I work with Gemini in a project that involves large-scale detection of bounding boxes. Given the size of the use case, I need structured output with minimal post-processing, so I rely on Pydantic models as the schema.
What I notice is that Gemini returns valid responses with a level of consistency that is unusual for LLMs. Even with fairly complex, conditional and nested schemas, the output always validates correctly for me. I would normally expect failures in structure or type when providing the schema via the prompt, but those do not seem to occur here.
From what I suspect, this reliability is not so much a result of training as it is a property of how tokens are selected during decoding. It looks as though the model is constrained in such a way that schema compliance becomes the default path.
Has anyone looked into this in more detail?
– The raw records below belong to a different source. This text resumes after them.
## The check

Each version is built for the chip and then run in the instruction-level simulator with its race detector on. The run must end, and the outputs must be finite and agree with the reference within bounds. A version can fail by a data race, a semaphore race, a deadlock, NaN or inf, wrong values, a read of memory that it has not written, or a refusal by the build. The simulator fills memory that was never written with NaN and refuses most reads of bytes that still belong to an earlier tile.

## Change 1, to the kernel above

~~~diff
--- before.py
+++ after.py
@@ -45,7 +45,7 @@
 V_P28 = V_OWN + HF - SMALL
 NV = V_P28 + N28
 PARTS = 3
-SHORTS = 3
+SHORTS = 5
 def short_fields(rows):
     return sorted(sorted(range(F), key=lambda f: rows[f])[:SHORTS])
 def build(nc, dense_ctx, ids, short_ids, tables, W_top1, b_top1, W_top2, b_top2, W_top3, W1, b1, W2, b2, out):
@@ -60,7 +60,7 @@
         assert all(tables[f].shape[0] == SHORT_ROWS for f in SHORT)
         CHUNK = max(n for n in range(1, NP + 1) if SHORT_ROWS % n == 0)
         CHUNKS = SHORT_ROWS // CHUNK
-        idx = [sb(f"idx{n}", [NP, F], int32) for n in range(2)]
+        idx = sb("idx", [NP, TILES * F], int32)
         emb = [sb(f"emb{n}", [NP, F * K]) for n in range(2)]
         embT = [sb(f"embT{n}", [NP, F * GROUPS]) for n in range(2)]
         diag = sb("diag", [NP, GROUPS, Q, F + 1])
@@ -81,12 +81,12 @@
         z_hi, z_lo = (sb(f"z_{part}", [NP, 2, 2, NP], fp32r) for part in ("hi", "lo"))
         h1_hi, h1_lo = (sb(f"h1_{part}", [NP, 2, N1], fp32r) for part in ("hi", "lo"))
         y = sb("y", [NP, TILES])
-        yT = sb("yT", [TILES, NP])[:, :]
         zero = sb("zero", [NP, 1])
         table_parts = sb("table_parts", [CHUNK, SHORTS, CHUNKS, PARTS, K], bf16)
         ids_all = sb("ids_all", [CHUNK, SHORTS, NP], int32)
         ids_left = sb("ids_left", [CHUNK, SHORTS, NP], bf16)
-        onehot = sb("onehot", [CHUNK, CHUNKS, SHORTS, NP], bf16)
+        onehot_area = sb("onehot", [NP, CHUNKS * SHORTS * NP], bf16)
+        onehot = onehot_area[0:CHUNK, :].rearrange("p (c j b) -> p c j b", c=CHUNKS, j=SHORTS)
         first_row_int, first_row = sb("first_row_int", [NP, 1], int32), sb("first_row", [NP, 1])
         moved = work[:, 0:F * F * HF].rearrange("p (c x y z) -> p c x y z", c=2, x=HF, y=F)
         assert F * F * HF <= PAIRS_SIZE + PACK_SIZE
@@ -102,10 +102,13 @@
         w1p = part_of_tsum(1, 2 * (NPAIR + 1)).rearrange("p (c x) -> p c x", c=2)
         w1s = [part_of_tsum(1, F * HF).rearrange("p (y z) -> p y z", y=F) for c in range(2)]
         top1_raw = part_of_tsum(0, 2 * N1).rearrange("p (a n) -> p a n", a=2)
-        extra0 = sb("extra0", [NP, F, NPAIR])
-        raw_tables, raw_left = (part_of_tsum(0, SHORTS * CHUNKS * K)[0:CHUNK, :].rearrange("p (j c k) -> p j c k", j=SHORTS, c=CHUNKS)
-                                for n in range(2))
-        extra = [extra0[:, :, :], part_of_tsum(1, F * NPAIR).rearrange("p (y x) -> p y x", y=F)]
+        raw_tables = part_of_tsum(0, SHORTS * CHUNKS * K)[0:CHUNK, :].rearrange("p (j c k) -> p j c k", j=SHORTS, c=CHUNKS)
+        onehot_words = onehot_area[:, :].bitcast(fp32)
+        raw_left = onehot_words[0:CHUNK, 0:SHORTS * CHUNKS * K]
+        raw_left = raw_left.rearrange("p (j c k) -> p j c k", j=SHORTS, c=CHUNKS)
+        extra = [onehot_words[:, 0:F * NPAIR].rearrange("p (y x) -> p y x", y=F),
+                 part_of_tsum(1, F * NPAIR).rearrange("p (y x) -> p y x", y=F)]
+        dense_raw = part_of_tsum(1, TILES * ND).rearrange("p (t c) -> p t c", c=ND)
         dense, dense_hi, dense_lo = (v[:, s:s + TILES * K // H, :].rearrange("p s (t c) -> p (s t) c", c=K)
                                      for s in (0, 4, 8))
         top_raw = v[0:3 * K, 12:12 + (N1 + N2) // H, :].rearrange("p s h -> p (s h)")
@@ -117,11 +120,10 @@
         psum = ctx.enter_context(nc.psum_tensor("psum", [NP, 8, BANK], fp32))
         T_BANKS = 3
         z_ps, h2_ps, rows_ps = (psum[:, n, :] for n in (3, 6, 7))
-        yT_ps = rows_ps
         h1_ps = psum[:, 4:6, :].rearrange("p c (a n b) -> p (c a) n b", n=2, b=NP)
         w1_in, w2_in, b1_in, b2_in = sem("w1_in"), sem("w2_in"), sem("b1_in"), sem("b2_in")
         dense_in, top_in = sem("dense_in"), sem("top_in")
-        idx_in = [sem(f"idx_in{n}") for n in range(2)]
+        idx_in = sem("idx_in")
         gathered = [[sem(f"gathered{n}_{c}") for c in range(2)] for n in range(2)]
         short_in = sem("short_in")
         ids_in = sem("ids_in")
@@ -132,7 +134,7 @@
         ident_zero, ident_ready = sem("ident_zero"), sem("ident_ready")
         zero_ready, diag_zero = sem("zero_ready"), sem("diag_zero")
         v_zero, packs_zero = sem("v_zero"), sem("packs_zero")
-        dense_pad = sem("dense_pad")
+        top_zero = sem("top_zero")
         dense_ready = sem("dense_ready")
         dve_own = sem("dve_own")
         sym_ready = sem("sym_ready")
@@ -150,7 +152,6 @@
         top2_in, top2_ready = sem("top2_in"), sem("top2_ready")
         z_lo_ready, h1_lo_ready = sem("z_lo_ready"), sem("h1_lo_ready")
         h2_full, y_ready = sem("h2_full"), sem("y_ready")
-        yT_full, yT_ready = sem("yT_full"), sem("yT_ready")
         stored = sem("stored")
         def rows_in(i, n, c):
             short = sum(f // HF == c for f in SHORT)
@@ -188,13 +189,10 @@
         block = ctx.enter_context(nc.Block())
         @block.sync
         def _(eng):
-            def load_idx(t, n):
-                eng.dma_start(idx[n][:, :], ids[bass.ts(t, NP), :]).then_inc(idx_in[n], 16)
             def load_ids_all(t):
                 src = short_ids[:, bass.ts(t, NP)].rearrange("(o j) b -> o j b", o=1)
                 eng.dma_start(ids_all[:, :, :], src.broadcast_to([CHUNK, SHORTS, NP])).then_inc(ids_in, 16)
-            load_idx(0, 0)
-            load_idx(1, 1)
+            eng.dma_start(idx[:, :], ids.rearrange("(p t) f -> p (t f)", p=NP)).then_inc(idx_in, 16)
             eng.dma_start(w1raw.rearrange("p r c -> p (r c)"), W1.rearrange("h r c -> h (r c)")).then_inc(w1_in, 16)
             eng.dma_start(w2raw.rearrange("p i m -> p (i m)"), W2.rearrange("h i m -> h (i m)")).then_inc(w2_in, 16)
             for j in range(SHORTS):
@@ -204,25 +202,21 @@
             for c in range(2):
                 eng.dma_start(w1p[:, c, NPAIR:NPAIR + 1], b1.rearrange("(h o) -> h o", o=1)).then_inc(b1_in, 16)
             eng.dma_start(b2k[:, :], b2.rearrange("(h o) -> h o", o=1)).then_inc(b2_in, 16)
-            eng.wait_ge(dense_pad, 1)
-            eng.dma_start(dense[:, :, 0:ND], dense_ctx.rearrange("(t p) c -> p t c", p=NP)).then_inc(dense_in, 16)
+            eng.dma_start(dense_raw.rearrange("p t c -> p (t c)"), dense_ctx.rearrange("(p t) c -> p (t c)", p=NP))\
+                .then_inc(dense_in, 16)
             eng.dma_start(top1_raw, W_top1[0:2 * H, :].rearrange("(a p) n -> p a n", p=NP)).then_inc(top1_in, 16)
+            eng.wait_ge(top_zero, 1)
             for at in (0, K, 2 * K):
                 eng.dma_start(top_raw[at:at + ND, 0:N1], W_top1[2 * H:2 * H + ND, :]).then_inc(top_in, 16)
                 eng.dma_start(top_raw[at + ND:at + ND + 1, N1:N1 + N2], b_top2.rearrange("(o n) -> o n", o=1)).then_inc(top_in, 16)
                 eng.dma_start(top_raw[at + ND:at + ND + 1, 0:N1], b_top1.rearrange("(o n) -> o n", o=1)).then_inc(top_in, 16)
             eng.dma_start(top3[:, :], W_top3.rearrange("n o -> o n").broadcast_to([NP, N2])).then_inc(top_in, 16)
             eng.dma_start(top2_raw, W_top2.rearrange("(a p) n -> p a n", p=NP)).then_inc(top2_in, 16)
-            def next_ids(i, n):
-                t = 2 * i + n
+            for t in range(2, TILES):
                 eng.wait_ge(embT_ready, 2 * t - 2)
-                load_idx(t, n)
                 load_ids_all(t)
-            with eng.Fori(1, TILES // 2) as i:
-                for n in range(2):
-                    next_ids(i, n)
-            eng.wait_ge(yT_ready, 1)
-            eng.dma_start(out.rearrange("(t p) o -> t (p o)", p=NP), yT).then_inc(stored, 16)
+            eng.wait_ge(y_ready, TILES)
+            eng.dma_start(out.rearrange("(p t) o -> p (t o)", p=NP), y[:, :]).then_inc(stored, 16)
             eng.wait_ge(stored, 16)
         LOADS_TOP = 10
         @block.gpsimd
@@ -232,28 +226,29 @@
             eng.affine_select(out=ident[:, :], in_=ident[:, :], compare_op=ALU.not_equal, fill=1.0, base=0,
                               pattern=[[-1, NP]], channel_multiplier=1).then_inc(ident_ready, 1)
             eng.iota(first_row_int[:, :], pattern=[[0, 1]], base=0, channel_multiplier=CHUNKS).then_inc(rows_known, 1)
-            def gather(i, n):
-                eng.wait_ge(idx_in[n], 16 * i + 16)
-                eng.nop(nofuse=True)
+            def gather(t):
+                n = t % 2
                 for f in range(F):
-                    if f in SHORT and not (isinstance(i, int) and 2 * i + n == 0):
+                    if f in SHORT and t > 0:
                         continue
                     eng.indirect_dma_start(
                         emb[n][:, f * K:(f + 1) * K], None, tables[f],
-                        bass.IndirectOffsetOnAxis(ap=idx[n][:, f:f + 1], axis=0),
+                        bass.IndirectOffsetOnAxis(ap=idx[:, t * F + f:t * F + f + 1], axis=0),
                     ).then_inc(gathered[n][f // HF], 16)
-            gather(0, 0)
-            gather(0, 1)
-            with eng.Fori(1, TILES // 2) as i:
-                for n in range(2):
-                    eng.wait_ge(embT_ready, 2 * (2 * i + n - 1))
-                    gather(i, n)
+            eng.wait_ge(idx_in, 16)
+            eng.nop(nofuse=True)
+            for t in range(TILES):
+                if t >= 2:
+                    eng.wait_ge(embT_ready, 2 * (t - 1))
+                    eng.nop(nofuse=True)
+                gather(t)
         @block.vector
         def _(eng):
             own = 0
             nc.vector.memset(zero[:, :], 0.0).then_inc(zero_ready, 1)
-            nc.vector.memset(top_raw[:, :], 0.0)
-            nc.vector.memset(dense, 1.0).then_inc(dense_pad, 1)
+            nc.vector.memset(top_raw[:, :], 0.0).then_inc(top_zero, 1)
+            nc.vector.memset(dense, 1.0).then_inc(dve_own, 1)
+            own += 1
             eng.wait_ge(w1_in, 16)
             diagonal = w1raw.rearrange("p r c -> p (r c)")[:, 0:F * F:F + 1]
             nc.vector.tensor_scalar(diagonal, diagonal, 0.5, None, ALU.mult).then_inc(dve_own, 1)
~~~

I would be interested in pointers to documentation or prior discussion about how Gemini achieves this behaviour, and whether there are known edge cases where it breaks down.
Pydantic is definetely a good choice when structured responses are required. Also, pydantic is compatible with many LLMs which is quite handy if you have to change the model in the future.
Since I write a paper involving Bounding Box detection, I asked myself how Gemini handles the structured output so well. During the PoC i sent way over 1.000 images to Gemini and not a single time the response format was invalid.
From what i found in the internet is that OpenAI solves this by using Context Free Grammar to enforce JSON rules.